From this scrap of evidence, and from getting up close and personal with the birds caught since the 2003 eureka moment, scientists have concluded that the hideaway of the hard-to-find petrels is on at least one of the rat-free northern Gulf islands.
Biologist Chris Gaskin says that small petrels, like storm petrels, are extremely vulnerable to predators.
"Until we find their breeding site," Gaskin says, "we must consider them at risk. If we can narrow it down to an island we know what risks they face."
Last month the Herald accompanied Gaskin and a group of seabird experts to Burgess Island, a three-hour trip out of Leigh on the launch Minerva II.
The group use a lighthouse hut on Burgess as a research base. Work includes studying the breeding biology of white-faced storm petrels, a Master's project for Massey University student Megan Young.
The team will fit electronic tags on birds to track them,monitor breeding and check for colony changes. This allows team members to fully test radio telemetry equipment that will be deployed on New Zealand storm petrels, birds caught at sea using a locally-developed net gun.
Gaskin, Rayner and others have funding from Birdlife International Community Conservation Fund and the Hauraki Gulf Forum to capture New Zealand storm petrels.
Gaskin is also trying another innovation in the great petrel hunt. He is working his way through hundreds of hours of calls collected by remote island recorders, analysing distinctive acoustic signatures of seabirds in the hope he can detect noctural chatter that could only come from the New Zealand storm petrel.
On the return voyage the boat stopped while a pack of fish remains was tossed overboard to attract the acutely sensitive seabirds.

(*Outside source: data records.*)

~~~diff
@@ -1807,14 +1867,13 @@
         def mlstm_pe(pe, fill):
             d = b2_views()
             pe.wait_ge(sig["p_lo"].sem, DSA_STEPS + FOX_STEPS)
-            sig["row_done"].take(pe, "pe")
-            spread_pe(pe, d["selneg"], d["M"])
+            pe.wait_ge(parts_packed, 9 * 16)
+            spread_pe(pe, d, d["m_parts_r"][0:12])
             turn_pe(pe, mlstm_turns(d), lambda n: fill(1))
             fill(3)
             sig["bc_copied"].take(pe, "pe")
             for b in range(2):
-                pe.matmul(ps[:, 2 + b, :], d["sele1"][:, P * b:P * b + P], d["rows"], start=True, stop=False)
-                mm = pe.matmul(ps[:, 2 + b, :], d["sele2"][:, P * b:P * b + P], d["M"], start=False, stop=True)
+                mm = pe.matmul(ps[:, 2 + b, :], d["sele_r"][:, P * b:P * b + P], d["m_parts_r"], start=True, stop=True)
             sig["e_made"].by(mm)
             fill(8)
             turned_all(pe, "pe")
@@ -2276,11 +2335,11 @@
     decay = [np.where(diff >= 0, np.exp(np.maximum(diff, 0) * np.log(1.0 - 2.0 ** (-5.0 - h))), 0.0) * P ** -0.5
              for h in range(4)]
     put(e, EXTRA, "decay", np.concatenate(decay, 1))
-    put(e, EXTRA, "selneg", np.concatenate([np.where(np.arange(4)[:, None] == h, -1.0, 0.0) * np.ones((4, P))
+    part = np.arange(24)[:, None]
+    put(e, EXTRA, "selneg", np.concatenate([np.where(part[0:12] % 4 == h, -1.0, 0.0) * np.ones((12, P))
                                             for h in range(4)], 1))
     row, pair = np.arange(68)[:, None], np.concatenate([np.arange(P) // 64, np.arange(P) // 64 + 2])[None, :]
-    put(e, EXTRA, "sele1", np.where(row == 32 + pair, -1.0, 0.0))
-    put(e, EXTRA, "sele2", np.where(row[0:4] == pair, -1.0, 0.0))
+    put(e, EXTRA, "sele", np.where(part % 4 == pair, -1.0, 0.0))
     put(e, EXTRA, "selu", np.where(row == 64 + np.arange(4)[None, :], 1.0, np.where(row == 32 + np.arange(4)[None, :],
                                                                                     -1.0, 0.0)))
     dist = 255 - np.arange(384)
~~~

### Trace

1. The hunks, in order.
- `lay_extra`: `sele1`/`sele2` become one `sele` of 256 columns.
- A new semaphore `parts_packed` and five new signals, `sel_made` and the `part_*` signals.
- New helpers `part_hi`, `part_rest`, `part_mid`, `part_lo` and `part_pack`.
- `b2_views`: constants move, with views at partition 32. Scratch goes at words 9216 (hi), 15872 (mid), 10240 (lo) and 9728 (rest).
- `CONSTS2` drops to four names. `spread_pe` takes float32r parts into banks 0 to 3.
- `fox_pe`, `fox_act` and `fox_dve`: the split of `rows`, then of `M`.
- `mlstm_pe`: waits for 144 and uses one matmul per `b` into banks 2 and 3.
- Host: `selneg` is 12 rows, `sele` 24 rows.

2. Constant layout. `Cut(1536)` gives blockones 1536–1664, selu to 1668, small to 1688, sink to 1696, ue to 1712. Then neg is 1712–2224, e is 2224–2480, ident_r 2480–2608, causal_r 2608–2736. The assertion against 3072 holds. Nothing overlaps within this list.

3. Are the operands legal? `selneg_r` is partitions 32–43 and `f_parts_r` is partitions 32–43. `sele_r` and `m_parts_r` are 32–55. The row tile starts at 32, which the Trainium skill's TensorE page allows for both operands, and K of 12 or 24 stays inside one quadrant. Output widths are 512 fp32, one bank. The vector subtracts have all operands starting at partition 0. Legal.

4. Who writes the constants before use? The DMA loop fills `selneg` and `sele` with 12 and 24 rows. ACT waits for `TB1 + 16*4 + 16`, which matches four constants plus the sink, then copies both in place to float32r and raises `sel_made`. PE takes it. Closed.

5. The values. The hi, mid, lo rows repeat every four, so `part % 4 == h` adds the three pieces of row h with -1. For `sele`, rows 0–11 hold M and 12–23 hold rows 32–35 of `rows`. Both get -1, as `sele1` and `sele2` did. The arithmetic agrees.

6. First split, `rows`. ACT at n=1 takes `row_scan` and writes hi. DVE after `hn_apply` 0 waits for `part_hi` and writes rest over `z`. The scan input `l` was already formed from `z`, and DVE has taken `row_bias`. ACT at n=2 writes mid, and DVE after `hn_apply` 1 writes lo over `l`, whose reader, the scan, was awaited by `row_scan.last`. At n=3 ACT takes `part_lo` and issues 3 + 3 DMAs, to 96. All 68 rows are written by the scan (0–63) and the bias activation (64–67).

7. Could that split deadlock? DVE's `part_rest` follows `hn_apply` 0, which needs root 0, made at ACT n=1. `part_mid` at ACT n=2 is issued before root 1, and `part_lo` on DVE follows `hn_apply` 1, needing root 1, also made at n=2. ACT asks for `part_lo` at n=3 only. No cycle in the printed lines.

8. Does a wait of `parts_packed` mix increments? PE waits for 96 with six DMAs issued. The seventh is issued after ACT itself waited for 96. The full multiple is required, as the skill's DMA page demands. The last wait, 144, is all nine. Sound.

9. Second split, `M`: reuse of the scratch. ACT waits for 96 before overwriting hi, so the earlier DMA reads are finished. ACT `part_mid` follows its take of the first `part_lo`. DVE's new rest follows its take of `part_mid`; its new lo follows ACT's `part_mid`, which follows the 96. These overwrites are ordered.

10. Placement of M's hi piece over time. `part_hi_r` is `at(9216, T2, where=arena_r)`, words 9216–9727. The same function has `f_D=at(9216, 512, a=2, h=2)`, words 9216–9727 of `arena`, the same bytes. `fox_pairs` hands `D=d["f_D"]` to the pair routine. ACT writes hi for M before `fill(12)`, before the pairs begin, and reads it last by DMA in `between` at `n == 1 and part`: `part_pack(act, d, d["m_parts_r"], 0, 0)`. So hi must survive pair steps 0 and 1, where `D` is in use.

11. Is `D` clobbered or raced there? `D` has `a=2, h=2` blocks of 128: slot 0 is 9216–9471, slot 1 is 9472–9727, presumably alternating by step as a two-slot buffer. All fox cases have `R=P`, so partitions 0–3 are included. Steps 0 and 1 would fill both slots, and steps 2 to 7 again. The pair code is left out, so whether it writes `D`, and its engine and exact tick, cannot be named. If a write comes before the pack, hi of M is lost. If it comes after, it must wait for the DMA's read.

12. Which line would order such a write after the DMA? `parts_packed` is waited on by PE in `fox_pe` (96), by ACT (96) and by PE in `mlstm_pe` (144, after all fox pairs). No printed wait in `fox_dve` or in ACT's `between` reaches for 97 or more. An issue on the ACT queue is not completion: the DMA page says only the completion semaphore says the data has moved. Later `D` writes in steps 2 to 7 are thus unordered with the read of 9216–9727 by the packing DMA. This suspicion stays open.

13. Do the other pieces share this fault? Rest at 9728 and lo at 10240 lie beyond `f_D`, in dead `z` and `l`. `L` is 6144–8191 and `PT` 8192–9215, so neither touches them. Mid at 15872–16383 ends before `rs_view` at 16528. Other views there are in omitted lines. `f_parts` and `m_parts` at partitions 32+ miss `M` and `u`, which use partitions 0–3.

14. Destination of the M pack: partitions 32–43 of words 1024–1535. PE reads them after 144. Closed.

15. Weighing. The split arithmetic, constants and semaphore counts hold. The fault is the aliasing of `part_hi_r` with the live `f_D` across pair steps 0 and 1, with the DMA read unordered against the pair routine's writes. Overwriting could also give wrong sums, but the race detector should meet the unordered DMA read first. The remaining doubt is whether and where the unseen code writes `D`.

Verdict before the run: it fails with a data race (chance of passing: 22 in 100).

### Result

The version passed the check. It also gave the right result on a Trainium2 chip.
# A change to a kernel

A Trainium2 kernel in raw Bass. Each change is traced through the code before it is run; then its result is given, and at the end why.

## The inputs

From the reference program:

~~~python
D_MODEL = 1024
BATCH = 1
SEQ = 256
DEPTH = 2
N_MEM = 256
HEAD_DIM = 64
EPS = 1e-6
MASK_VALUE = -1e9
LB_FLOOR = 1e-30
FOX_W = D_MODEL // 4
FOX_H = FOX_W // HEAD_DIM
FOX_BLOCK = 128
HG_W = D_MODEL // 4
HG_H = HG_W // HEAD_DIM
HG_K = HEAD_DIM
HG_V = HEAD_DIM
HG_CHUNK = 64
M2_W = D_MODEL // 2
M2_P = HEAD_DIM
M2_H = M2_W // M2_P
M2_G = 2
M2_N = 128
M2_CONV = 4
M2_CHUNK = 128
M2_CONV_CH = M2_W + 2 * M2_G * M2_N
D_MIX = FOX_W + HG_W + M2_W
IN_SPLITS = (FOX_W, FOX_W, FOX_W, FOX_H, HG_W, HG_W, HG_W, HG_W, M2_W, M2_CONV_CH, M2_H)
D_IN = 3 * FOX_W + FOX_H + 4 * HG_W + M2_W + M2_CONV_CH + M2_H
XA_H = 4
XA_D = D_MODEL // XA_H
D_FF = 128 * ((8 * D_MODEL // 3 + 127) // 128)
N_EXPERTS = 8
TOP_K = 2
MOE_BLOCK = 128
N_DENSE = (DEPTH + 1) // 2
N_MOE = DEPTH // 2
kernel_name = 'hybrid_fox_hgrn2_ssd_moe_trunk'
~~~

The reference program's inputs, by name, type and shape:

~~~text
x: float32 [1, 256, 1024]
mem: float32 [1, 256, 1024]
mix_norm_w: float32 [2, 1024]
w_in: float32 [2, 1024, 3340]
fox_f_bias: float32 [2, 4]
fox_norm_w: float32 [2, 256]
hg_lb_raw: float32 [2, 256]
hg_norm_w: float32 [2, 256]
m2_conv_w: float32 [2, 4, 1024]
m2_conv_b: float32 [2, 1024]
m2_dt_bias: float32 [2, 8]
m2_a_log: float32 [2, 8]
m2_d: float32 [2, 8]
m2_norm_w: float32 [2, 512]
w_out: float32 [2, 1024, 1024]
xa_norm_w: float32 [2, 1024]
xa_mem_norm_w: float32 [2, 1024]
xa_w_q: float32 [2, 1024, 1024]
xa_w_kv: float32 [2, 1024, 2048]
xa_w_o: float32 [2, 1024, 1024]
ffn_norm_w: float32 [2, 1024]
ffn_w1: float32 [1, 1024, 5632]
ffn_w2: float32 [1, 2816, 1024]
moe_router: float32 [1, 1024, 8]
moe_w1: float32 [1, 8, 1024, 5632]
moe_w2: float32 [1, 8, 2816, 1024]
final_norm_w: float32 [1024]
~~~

It took barely 10 minutes for Cook's petrels, black petrels, fairy prions and flesh-footed shearwaters to appear at the stern of the Minerva - but not a single New Zealand storm petrel. Back from the dead it may be, but the little seabird remains as elusive as ever.
In search of the elusive petrel
Auckland's Hauraki Gulf is home to rare and endangered seabirds that breed nowhere else on earth. Andrew Stone spent the day with a team of scientists aiming to shed more light on their existence.